Alter und Freitod

Hallo,

wenn ich genauer hinschaue, stelle ich fest, dass ich eigentlich alle Leute 60+ in unserem Umfeld, so sie einen gewissen Bildungsgrad haben, mit dem Thema Freitod auseinandersetzen. Niemand möchte abhängig sein, niemand möchte, dass andere über sein Leben verfügen und auch nicht über sein Sterben, in dem sie es bei einem hilflosen Menschen um des Umsatzes willen oder aus Angst vor Haftung verzögern.
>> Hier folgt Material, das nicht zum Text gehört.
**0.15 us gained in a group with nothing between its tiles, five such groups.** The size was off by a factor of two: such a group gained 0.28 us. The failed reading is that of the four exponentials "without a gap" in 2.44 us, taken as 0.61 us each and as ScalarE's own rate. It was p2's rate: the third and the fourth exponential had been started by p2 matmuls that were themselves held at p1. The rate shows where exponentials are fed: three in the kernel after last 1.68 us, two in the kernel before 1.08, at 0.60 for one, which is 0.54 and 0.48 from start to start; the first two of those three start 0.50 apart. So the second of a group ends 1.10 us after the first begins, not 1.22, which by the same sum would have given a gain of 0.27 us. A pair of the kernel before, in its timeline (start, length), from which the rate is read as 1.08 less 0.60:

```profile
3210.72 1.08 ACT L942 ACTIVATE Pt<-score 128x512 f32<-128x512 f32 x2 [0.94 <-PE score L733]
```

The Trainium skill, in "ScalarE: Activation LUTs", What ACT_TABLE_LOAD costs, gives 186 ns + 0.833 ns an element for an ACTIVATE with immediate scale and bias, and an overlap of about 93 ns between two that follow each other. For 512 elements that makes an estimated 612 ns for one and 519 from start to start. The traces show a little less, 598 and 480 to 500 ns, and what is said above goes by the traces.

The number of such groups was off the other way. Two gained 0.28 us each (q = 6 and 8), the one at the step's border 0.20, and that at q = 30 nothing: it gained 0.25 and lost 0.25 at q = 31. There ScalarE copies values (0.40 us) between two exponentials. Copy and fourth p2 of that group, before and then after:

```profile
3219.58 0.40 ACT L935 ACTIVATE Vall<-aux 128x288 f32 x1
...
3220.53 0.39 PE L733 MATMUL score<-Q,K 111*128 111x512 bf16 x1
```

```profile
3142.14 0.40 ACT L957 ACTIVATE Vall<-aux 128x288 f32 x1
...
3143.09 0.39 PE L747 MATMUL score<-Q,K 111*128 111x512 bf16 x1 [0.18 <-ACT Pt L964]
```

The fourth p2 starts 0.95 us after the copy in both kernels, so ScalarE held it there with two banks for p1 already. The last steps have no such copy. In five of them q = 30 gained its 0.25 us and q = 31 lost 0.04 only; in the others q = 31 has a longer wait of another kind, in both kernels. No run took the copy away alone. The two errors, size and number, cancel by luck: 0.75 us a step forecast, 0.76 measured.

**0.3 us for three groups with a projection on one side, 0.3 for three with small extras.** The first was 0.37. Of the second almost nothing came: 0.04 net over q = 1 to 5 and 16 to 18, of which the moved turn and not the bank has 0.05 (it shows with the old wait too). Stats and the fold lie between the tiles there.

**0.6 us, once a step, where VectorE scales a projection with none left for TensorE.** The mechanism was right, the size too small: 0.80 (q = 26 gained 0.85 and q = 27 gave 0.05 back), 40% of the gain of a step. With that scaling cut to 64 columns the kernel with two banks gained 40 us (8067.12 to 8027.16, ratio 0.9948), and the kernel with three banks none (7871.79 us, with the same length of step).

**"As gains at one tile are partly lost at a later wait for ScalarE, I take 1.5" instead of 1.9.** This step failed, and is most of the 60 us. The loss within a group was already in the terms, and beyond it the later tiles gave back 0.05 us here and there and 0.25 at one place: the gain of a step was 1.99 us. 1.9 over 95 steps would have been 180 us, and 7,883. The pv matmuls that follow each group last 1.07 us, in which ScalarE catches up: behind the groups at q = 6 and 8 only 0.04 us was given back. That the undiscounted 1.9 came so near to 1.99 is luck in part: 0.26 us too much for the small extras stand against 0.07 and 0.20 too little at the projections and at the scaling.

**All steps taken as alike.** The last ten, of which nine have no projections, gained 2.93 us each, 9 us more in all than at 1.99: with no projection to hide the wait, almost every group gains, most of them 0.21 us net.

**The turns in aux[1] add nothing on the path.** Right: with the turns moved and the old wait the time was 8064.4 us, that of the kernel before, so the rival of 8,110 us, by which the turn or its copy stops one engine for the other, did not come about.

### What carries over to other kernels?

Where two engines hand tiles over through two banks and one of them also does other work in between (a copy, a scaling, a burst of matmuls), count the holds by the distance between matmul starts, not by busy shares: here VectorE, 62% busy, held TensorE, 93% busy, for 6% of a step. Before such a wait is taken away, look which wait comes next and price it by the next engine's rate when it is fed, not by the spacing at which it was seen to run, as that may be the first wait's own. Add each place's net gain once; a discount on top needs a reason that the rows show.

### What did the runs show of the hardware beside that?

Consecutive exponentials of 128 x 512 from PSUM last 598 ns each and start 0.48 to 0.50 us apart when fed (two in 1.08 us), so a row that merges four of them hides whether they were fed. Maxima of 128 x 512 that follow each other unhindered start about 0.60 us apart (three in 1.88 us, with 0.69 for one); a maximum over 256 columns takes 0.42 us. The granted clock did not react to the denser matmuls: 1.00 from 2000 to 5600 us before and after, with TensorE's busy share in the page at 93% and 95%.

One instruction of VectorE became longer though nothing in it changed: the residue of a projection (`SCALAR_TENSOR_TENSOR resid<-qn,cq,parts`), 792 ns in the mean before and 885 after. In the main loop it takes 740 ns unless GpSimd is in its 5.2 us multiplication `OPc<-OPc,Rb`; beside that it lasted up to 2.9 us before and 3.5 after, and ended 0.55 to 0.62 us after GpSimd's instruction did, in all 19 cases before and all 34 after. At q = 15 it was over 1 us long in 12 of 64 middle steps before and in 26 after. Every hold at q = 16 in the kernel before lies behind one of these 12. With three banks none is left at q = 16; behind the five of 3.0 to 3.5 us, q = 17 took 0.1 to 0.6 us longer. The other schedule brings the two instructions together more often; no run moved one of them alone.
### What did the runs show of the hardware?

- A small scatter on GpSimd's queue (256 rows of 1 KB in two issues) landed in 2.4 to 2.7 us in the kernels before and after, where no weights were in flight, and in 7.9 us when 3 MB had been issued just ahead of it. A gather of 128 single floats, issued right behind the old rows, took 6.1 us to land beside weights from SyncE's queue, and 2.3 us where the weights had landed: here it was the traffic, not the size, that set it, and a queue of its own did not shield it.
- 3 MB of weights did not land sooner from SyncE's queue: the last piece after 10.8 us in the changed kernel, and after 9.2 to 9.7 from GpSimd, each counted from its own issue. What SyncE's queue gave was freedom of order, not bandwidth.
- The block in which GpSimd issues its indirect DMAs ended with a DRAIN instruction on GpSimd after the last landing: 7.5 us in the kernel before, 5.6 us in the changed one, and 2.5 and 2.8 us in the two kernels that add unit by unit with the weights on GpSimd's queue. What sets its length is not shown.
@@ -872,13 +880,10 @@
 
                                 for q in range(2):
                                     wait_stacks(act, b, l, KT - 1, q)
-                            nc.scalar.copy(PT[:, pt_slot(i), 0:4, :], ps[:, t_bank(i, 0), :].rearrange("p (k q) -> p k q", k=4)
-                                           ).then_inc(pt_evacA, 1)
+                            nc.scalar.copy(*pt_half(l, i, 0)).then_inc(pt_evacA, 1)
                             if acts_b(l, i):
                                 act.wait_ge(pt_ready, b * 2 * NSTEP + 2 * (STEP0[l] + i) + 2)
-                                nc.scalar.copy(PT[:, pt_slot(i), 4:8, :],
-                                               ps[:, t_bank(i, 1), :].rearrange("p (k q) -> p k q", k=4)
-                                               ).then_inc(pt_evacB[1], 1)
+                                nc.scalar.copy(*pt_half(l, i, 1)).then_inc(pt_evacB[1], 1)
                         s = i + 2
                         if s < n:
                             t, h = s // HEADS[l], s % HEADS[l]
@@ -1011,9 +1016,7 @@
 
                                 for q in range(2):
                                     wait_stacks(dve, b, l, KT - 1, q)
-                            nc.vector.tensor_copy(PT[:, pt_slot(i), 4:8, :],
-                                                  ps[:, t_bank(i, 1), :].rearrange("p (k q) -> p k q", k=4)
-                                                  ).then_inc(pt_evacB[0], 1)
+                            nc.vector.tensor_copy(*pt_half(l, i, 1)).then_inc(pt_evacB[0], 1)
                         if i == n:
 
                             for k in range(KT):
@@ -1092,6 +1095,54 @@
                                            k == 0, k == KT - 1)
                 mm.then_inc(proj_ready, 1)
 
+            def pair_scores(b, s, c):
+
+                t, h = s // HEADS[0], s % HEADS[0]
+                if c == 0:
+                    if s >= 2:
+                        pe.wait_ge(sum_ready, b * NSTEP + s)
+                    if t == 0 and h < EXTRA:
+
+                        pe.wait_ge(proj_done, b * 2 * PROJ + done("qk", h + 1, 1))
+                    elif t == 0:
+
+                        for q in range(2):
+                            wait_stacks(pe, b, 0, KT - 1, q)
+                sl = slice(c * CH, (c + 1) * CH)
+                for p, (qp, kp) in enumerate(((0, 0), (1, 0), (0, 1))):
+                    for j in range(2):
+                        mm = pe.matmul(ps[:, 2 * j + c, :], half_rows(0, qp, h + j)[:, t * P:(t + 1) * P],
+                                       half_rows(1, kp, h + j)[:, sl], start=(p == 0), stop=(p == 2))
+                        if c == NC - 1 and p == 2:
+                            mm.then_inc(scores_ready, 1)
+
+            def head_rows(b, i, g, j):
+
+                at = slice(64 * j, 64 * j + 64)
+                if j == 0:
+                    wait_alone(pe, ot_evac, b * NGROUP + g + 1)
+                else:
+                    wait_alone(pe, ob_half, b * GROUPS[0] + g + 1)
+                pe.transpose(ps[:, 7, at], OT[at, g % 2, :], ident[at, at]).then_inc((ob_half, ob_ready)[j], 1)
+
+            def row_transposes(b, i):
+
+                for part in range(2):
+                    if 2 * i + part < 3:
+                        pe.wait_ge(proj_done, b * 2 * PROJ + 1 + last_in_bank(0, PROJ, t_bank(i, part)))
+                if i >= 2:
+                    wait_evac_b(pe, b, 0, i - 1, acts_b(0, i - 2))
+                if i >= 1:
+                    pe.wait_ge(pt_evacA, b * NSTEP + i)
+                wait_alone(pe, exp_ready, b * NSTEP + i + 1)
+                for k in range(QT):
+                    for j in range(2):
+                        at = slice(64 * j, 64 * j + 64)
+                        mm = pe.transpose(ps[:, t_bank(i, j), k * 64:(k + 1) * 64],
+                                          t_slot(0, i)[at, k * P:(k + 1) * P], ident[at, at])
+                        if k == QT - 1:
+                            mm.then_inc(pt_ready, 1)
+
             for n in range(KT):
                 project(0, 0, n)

Jeder dieser älteren Menschen in unserem bekanntenkreis dreht dazu seine eigenen Gedanken, Vorsorge zu treffen, um sich im zweifelsfall einem unwürdigen Ende entziehen zu können. Das Thema wird zunehmend offener angesprochen - was ich erstaunlich finde.

Gleichzeitig wird das Thema groß in vielen medien debattiert, oft illustriert mit gruseligen Geschichten schiefgegangener Freitodversuche und Szenen elenden Sterbens. Da ich schon häufig festgestellt habe, dass das Medienbild eben ein Bild - also nur eine Darstellungsmöglichkeit von unendlich vielen - ist, möchte ich mich gern in anderen Quellen schlau machen. Schließlich werde auch ich wohl irgendwann in eine Lebensphase kommen, da ich gern wüsste, wo die „lezte Tür“ ist, durch die ich selber gehen kann.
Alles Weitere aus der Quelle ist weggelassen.